Using our Motley Fool CAPS ranking system's screening tool, I scanned for bargain companies with the following characteristics:

  • Five-star ratings -- the highest our CAPS community offers.
  • Estimates of profitability in the year ahead.
  • Terrible performance over the past 52 weeks. Yes, almost every stock meets this condition, but I'm looking for the bargain opportunities. Not stocks that have simply fallen in price, but stocks that are cheap.

Have a look:

Company

52-Week 
Price Change

Recent Price

Forward P/E Ratio

Deere (NYSE:DE)

(36%)

$44.43

16.22

PepsiCo (NYSE:PEP)

(16%)

$56.76

13.91

Marathon Oil (NYSE:MRO)

(30%)

$31.51

8.52

Schlumberger (NYSE:SLB)

(40%)

$57.36

21.98

Waste Management (NYSE:WM)

(15%)

$29.64

13.60

Data from Motley Fool CAPS and Yahoo! Finance, as of Aug. 30, 2009.

None of these are necessarily recommendations -- just good starting points for you to dig a little deeper. You can rerun an update of this screen yourself, if you like.

A closer look at Marathon Oil
CAPS member LEGMAKER writes of Marathon Oil:

There were plenty of people bearish on [Marathon Oil] this year. Ever increasing oil prices looked to smack this company with decreasing margins on their refining business. As they have refining exposure, they are also an oil exploration company while transporting hydrocarbons. The shares of this company have been pushed down with the other refiners, but the high price of oil helped pull them through as they beat quarterly estimates. 
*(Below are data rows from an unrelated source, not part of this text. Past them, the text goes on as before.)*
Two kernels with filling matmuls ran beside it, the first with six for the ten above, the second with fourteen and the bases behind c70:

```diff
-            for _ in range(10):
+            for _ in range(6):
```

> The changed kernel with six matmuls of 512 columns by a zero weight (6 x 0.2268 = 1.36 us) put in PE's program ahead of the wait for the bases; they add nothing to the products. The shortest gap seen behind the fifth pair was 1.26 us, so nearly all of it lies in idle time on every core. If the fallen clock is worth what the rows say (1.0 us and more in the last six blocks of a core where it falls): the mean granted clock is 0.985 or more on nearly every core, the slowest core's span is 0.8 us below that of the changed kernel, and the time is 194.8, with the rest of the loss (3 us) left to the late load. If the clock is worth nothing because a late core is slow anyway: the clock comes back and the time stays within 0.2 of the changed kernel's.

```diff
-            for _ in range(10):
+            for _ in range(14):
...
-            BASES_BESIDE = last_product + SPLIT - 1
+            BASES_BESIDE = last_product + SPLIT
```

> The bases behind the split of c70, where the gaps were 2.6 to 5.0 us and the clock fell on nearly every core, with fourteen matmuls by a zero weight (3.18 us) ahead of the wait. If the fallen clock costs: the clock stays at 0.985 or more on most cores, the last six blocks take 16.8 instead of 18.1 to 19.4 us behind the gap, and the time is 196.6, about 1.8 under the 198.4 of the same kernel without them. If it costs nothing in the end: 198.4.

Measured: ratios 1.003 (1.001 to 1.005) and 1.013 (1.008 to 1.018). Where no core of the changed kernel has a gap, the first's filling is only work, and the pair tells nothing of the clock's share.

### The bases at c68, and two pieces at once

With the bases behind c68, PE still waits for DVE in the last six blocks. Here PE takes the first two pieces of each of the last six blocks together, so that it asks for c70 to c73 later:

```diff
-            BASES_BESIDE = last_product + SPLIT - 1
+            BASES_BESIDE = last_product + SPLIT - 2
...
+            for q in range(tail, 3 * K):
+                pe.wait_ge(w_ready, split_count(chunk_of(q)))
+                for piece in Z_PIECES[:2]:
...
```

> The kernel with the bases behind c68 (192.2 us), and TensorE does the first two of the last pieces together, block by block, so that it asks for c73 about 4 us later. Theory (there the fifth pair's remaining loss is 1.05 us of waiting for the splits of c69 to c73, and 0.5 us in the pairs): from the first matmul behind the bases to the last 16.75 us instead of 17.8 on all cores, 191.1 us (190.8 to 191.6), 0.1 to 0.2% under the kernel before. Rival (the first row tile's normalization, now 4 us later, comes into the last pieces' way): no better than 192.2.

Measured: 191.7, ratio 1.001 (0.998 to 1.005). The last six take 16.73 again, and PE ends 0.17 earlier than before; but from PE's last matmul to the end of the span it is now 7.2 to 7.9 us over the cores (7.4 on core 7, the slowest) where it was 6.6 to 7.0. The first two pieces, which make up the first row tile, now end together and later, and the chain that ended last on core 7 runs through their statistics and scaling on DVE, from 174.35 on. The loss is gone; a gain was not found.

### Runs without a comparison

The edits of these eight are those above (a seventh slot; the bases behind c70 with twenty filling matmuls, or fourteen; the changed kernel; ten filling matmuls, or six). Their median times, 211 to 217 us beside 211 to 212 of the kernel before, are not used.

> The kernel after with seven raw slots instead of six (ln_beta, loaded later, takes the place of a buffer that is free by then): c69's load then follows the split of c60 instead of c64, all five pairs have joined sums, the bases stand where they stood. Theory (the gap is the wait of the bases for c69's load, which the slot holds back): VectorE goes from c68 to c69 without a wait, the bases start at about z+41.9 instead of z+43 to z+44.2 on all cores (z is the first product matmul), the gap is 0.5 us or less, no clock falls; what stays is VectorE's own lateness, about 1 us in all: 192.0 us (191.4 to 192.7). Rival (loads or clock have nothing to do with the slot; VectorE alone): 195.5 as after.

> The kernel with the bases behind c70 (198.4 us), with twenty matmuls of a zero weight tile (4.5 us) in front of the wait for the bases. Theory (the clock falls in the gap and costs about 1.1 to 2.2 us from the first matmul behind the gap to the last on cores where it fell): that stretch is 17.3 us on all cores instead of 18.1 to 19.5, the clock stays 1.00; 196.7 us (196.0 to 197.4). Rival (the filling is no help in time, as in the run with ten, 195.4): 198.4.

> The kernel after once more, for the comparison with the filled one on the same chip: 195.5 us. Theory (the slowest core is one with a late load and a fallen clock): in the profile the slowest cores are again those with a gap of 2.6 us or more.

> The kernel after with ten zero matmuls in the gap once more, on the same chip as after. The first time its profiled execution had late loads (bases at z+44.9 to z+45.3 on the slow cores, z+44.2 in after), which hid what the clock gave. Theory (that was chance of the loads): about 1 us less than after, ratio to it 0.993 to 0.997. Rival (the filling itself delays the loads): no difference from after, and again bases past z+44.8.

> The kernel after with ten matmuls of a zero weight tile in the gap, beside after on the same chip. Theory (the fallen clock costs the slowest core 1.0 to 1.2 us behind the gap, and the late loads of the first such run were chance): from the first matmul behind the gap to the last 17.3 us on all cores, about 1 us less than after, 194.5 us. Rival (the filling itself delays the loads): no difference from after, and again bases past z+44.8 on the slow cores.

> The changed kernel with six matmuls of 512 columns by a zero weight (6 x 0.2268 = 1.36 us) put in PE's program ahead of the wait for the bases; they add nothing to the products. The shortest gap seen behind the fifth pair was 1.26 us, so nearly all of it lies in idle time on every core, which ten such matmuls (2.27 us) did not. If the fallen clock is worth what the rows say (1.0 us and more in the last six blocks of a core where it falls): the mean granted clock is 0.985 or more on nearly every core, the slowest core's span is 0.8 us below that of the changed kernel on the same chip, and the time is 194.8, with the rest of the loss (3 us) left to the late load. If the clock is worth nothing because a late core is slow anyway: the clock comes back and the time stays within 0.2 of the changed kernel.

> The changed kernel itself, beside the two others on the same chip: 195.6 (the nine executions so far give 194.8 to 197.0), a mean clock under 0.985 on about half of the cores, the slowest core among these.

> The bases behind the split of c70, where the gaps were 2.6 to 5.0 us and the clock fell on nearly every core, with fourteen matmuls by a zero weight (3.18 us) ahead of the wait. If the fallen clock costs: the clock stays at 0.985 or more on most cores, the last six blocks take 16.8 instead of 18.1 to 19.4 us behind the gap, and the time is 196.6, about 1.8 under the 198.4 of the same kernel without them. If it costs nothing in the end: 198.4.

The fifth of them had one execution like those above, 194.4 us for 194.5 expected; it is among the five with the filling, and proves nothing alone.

If this wording seems slightly odd (high price of oil?), it's because this pitch was penned in May 2008. Even so, these same forces accurately outline why some investors find Marathon a value in today's market.

It's easy to rag on Marathon because of its heavy exposure to refining. If you think the price of oil is destined to move higher, refining might not be the pleasant place to be. Since a refiner's main raw material is oil, higher prices can suck the life out of margins.

But as our CAPS friend LEGMAKER hints, the offsetting impact higher oil prices have on other segments shouldn't be overlooked. It's important to note here that exploration and production accounts for far more of Marathon's profits than refining. Have a look:

Segment

2008 Profits

Exploration and Production ( E&P)

$2.7 billion

Oil Sands Mining

$258 million

Refining, Marketing, and Transportation

$1.2 billion

Integrated Gas

$302 million

Source: Capital IQ, a division of Standard & Poor's.

Sure, refining is a hefty chunk of profit. But E&P is even more so, and bound to regain its might if and when the price of crude moves higher.

And will it? Some say today's price merely reflects undue speculation that we're totally out of the woods. That may be true. But another key factor here is the value of the dollar. You can have stagnant demand and rising prices if the value of the dollar tanks. And when even cheery ol' permabulls like Warren Buffett start warning of the dollar's inherent weaknesses, its fate seems less than glorious.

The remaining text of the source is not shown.